Many people experience difficulty with sleeping at some point in their life.
Sleep problems are often temporary lasting across a few nights. If they become more chronic, lasting regularly across several weeks you may need to visit your G.P. to consider what help might be available.
Difficulty sleeping can often be caused by stress, such as big changes like moving away from home, studying for exams, and managing deadlines, worrying about someone close to you or your own future.
Often when the stress passes your sleep pattern will begin to return to normal.
Helpful Habits
Going to sleep at the same time each night.
Allowing time to relax before going to bed.
Regular exercise
Have a warm milky drink before you go to bed.
Relax in a hot bath
Write down what's on your mind, and put it to one side.

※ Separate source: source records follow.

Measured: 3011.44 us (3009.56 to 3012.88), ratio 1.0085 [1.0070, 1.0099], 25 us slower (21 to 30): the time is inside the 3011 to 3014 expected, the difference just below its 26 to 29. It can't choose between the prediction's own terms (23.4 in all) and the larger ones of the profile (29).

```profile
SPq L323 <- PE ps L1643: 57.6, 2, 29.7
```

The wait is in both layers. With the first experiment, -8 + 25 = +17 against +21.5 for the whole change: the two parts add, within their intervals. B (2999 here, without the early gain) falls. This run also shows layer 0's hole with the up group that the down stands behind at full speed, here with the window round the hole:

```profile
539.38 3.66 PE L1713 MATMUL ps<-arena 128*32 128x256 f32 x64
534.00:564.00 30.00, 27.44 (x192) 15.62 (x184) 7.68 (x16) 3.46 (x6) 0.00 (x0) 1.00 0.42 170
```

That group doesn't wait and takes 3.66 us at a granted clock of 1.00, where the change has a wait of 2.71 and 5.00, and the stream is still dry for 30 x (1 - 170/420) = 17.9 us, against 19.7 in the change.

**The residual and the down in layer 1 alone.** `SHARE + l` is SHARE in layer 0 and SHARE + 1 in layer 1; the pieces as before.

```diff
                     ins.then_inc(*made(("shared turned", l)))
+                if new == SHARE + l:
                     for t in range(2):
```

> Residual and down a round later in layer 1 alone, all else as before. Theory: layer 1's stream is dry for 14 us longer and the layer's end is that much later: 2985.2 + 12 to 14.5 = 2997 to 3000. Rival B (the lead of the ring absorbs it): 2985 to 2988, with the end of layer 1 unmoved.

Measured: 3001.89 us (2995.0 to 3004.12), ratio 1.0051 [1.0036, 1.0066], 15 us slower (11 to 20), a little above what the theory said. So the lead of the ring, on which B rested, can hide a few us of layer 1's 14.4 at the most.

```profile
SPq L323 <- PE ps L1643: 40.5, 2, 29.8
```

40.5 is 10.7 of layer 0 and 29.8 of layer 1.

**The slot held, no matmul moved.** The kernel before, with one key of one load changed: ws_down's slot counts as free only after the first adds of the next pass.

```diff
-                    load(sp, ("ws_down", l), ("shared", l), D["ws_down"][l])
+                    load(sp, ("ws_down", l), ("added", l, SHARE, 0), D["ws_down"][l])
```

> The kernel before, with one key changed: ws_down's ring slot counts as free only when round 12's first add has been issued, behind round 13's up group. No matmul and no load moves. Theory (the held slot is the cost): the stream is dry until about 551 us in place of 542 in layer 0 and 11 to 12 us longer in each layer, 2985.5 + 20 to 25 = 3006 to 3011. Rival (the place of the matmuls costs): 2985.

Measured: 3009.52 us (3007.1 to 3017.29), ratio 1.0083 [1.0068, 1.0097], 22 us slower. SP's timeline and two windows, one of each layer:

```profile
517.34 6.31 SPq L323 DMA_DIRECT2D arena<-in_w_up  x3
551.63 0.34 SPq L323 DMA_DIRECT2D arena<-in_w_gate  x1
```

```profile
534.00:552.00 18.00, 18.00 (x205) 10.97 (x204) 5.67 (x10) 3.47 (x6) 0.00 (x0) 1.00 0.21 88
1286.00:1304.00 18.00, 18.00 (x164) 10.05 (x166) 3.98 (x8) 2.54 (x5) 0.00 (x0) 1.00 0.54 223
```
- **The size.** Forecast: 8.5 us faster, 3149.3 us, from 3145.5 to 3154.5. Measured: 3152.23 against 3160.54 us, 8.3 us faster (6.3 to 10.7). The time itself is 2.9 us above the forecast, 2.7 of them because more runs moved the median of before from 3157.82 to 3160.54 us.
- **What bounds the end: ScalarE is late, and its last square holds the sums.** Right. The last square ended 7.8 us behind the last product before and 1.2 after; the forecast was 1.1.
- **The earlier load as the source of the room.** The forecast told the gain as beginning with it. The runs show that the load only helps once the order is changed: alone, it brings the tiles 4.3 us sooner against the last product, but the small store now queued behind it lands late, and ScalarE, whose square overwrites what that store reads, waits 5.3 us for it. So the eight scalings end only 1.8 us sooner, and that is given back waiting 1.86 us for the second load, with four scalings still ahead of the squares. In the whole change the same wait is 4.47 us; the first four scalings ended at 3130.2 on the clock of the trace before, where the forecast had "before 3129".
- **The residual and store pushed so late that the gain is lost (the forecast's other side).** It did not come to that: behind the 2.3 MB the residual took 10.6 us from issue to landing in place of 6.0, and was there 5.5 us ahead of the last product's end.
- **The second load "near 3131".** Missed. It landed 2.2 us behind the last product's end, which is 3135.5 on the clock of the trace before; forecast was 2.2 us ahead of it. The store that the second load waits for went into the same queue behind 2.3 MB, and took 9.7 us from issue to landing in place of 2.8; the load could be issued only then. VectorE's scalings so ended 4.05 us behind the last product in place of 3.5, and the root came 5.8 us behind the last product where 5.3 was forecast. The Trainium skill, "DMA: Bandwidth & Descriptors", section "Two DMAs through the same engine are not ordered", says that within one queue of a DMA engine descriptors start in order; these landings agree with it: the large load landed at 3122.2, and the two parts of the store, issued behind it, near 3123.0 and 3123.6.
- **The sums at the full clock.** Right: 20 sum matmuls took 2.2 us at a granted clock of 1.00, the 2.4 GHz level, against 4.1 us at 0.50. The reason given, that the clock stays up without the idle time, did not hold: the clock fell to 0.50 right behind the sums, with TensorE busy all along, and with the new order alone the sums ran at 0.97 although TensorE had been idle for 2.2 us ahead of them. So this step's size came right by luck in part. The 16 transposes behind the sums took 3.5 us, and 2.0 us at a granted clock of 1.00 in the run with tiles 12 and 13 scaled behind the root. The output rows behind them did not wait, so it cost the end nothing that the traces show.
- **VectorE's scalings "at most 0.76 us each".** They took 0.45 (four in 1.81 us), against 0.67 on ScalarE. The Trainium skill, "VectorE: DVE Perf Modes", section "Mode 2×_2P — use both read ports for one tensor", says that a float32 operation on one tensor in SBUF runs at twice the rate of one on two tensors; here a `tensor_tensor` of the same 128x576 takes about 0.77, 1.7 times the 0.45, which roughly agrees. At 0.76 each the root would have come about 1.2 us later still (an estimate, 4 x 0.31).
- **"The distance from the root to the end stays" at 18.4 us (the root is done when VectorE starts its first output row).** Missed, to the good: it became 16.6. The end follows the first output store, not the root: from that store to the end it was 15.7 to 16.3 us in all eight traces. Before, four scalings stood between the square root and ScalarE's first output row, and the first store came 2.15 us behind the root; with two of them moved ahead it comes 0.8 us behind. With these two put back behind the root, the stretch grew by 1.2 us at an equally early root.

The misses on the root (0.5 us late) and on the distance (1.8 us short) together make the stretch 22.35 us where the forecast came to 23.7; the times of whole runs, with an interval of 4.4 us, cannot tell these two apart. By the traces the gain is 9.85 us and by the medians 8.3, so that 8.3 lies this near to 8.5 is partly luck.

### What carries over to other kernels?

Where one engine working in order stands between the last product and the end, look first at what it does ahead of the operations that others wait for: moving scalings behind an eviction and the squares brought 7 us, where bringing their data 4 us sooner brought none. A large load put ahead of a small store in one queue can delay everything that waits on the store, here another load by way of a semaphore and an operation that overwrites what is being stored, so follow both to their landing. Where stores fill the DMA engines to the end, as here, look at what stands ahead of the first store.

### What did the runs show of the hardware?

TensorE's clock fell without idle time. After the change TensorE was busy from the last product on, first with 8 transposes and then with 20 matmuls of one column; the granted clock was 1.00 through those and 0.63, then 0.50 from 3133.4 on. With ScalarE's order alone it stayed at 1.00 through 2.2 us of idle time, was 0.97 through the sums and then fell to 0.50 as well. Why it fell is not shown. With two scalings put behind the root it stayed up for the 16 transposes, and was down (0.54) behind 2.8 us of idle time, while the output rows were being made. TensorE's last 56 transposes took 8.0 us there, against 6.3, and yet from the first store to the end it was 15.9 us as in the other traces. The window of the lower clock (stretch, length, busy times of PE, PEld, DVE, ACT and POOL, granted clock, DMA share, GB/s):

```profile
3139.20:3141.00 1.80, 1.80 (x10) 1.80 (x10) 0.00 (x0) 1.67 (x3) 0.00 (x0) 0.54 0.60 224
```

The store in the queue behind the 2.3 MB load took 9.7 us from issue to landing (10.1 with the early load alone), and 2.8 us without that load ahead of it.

If you can't sleep get up and do something different, go back to bed when you feel sleepy.
Use your imagination positively; in your mind recreate a good memory or image.
Unhelpful Habits
Sleeping in the daytime.
Playing on a play station or other electronic computer games that can stimulate your mind in the hour before going to bed.
Exercise late in the evening.
Having a clock where you can see the time by your bed.
Avoid stimulants such as drinks that contain caffeine for at least four hours before going to bed e.g. coffee, tea, coke, cola, alcohol and energy drinks. Avoid nicotine.